Courtesy of The Smithsonian
February 17, 2010
Ah, the homeowners association, which dictates everything from the shape of your shrubs to the color of your house. Such meticulously planned communities are generally thought to be a modern phenomenon, but a recent archaeological excavation near England’s Hamme-on-Rye unearthed a 14th-century document that suggests otherwise:
|A covenant set to hand this Twelfth Day of June in the year of our Lord 1365 between the Manor by the Meadow Association of Freeholders and the owner in fee
symple. Whereas the owner hath entered into this covenant in order to enjoye the especial liffestyle offered by the Manor and to avoid all unnecessary discord, the owner doth hereby acknowledge and acquiesce to certaine rules to ensure the faithful and serene enjoyment of the properties hereby governed, to
Colour Of Abode
In the interests of achieving a pleasing harmony and a clene appearance for the community, the colour of the exterior of each abode shall not be changed without
leve.

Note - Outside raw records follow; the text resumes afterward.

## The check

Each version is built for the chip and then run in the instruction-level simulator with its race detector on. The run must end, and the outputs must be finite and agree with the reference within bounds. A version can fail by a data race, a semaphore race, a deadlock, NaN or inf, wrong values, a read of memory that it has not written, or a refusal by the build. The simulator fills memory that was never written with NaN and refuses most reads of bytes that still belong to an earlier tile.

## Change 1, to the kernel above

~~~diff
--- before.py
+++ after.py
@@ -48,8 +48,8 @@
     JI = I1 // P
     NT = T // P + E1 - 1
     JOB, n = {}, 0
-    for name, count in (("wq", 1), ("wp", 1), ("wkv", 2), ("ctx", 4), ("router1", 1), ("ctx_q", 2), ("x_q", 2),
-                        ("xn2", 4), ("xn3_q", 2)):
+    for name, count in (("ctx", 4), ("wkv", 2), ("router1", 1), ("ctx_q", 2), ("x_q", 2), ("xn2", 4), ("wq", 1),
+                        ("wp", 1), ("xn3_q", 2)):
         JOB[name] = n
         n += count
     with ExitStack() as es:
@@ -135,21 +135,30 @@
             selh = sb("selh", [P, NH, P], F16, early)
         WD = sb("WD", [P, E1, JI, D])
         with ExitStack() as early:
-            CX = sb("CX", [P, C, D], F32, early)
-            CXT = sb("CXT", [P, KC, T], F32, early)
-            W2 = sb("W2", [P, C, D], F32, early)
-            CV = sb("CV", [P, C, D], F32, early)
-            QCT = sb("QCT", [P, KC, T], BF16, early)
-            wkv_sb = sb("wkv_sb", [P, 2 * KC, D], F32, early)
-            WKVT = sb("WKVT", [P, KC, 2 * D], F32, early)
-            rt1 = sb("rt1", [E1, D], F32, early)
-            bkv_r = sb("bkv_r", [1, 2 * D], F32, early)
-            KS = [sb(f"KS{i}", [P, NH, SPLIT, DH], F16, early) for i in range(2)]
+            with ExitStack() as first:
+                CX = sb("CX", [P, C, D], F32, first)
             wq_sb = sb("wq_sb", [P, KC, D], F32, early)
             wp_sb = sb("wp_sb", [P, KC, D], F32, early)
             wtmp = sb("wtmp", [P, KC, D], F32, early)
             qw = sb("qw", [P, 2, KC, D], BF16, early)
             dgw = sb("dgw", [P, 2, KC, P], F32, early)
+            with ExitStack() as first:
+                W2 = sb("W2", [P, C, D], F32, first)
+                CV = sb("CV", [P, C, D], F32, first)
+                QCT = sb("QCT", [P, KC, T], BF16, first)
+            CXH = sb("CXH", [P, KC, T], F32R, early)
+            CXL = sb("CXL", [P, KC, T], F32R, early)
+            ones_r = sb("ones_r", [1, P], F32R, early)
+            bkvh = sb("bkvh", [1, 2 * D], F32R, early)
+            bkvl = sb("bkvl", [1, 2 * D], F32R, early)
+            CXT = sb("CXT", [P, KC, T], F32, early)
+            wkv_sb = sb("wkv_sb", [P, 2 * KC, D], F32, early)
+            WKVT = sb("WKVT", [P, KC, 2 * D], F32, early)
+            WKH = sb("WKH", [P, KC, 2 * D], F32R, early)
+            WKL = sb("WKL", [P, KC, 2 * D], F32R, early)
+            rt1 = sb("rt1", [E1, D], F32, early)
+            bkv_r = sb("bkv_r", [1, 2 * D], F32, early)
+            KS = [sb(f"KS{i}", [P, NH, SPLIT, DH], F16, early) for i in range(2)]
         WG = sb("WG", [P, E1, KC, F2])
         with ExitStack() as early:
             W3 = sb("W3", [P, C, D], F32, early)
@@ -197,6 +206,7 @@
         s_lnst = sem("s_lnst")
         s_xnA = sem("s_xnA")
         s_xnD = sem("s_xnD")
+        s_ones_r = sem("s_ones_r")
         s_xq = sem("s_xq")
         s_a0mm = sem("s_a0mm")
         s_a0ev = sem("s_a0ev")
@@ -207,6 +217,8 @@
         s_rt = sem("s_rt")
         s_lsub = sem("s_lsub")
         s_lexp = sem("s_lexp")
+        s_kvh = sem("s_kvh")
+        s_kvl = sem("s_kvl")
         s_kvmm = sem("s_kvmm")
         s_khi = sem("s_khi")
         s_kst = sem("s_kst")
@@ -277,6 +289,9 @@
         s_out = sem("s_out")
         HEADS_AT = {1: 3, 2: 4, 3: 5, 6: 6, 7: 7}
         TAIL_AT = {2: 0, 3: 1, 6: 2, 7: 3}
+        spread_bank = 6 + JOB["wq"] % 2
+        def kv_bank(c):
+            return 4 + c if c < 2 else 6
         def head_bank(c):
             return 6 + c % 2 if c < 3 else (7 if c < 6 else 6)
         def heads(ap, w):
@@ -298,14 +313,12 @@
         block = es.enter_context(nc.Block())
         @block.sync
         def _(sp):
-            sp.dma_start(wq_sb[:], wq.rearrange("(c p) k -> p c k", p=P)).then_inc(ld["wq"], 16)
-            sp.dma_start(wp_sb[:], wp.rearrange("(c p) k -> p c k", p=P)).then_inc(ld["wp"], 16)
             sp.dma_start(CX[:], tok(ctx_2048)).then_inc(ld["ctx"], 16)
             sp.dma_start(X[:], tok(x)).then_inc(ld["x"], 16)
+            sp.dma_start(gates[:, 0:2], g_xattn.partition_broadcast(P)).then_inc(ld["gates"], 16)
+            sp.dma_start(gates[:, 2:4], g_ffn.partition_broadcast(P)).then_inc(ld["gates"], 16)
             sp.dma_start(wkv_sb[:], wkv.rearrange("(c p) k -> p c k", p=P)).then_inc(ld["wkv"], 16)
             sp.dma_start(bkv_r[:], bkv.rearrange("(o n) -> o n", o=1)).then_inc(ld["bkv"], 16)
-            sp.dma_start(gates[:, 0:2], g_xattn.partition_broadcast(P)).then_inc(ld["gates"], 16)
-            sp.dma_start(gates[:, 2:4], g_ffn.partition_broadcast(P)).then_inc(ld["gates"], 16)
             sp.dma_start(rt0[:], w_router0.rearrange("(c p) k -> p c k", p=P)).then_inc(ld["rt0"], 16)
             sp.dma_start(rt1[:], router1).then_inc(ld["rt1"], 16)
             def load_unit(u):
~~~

If leve be granted, the abode may then be peynted only with one of the following
colours: riverbed clay grey, cow dung brown or farm field burnt umber.
A balliff charged with keeping the peace is authorized to settle disputes both publick and
domestick. Manor hath further entered into contract with the Guild of Sorcerers to provide 24-hour, state-of-the-arte security to ward off the predations of trolls, hobgoblins and Frenchmen.

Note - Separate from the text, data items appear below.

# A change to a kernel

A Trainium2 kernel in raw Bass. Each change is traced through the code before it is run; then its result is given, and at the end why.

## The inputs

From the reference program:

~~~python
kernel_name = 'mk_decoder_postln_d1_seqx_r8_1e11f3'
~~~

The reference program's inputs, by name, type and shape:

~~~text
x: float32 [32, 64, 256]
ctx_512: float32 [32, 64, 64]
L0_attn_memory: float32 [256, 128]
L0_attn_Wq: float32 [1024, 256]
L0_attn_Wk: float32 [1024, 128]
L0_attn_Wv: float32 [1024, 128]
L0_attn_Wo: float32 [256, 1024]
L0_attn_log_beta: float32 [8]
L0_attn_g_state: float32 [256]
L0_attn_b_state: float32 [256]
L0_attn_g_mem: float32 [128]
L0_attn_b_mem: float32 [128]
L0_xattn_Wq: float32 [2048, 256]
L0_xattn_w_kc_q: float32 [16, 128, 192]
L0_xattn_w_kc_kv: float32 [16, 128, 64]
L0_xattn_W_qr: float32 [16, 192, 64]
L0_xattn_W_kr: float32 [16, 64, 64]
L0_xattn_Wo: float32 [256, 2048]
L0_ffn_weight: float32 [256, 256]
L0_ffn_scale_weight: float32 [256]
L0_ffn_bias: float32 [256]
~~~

The homeowners association is thought to be a modern phenomenon, but a recent archaeological excavation near England suggests otherwise.

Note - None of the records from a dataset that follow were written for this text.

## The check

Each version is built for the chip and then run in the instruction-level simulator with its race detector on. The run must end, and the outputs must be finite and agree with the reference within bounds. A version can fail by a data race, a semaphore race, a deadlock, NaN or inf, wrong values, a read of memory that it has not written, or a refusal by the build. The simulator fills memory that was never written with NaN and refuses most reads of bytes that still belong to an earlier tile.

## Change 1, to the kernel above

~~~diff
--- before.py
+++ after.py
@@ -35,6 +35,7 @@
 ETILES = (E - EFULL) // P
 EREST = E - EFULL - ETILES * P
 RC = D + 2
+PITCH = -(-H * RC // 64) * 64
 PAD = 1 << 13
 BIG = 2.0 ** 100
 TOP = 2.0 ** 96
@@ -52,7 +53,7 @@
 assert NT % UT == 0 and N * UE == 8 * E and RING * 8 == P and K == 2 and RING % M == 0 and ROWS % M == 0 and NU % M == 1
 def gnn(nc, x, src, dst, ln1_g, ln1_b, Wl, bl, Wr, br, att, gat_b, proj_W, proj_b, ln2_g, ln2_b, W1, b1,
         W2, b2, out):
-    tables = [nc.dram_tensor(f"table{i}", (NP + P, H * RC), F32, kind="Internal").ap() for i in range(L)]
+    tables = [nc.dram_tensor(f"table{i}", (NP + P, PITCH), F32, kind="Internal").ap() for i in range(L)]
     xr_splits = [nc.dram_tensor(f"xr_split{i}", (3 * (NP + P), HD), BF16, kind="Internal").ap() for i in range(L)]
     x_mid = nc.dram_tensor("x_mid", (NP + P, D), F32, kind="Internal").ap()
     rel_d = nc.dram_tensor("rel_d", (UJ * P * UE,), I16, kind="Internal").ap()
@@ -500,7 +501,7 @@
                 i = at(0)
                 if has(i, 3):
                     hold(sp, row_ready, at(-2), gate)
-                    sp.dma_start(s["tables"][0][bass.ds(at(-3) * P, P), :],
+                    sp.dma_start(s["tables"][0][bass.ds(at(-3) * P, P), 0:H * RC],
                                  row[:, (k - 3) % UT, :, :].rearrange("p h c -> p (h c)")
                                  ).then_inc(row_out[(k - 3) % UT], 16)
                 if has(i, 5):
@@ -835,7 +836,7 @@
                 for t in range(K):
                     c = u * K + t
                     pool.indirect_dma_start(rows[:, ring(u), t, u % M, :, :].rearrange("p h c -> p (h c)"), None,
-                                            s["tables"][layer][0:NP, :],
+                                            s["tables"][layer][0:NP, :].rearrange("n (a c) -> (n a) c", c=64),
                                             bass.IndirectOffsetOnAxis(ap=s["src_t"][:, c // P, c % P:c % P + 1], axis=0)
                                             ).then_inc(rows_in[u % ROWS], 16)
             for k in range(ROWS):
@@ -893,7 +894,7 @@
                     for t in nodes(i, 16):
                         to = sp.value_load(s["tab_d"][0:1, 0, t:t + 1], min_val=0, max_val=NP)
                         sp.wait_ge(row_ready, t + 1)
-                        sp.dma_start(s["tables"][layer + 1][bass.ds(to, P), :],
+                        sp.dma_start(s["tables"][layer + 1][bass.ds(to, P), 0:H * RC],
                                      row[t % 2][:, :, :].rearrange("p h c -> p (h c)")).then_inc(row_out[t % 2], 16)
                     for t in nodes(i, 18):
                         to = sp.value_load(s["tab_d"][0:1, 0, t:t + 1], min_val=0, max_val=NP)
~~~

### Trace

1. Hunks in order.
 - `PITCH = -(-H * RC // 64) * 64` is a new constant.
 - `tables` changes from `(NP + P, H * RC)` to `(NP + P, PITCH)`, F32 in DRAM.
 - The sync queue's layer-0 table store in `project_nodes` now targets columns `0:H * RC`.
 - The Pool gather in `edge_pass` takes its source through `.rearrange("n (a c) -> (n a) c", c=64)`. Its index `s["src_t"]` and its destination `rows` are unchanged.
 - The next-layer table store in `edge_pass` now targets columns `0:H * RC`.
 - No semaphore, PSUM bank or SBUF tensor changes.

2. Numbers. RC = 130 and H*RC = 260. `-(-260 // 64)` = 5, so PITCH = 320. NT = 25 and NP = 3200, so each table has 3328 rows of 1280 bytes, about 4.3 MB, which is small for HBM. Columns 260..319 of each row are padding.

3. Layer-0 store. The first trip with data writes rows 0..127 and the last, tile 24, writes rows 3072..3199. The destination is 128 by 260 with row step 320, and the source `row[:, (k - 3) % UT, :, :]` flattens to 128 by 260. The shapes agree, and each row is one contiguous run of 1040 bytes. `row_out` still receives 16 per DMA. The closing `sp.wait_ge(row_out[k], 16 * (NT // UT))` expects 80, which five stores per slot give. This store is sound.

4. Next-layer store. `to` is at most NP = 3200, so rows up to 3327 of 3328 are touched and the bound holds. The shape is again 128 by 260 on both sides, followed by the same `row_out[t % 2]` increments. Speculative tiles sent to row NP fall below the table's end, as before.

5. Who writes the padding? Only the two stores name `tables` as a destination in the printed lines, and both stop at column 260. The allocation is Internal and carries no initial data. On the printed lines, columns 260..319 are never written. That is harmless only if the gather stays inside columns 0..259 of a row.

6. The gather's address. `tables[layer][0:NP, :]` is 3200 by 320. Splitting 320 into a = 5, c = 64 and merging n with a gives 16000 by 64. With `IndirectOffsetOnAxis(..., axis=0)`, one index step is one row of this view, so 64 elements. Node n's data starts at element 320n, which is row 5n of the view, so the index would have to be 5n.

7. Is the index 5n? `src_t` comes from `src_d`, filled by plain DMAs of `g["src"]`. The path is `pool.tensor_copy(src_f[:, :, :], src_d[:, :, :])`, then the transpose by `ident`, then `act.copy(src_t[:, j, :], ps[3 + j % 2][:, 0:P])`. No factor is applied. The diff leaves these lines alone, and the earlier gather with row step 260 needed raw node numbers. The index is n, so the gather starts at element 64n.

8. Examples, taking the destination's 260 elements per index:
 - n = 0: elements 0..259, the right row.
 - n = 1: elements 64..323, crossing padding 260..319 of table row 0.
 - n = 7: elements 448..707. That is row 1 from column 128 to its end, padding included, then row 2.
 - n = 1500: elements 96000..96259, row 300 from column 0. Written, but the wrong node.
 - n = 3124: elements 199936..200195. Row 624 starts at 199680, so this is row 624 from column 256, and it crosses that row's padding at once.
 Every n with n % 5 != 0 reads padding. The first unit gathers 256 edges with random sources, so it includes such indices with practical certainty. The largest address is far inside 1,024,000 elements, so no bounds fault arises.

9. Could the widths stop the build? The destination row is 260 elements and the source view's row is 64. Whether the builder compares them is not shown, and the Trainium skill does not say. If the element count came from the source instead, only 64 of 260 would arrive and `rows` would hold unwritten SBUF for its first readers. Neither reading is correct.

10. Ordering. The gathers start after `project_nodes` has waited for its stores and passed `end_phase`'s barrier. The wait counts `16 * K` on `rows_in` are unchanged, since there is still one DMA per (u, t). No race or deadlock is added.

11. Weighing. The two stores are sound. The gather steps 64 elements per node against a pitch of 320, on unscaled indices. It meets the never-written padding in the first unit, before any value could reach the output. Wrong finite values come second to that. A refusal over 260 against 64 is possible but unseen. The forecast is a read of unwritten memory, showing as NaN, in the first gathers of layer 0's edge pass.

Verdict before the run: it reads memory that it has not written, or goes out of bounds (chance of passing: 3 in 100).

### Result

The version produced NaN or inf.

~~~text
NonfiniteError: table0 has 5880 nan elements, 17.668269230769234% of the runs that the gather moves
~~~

Each abode shalt be provided with an exterior barrel. Said barrel must be kept full of water to assist in the dousing of fires whether started by the hand of man or mouth of dragon. Barrel water must not be used for drinking, bathing infants or drouning witches.
Manor hath provided torches throughout the community for the convenience of all. However, all torches must be extinguished by curfew and not reignited until the following dusk so as not to obscure viewing of God’s celestial firmament.
Manor doth operate a clinic at the barbershoppe to provide physic and the healing artes to all residents. Bledeing, leeches and the treatment of excess humours are available upon request. Herbes and medicines will be administered to those possessed of the supplementary potion plan. (Please note that neither exorcism nor treatment for curses is available on site.)
No owner is permitted to conduct a pryvat enterprise on the premises, whether as taverne keeper, trader in holy relics or seller of used oxcarts. Exceptions may be made for brewers and alchemists willing to share 30 percent of their production with the Association.
The owner shalt be permitted a garden wherein the following vegetables may be planted: oynouns, gourdes, garlec, lekes, letys and caboches. In addition, owners may cultivate herbes such as belladonna, nightshade and henbane for personal use—though the sale of such herbes is prohibited, owing to their properties for causing fevered hallucinations of the brain.
Manor shalt provide weekly entertainment at the Commons on behalf of all residents. Forthcoming events include a joust tournament, the Hamme-on-Rye performance of “Punch & Judy Fight in the Crusades,” the observational humour of the stand-up Jester, Otto the Corpulent, and an elucidating lecture by Sir Charles Wentworth, founder and co-chair of the Flat Earth Society.
Refuse shalt be removed on every Tuesday and Thursday. Homeowners should throw any mullok and other unwanted materials out of their windows to the footpath below. Barrels are available near the Commons for the recycling of parchment and chainmail.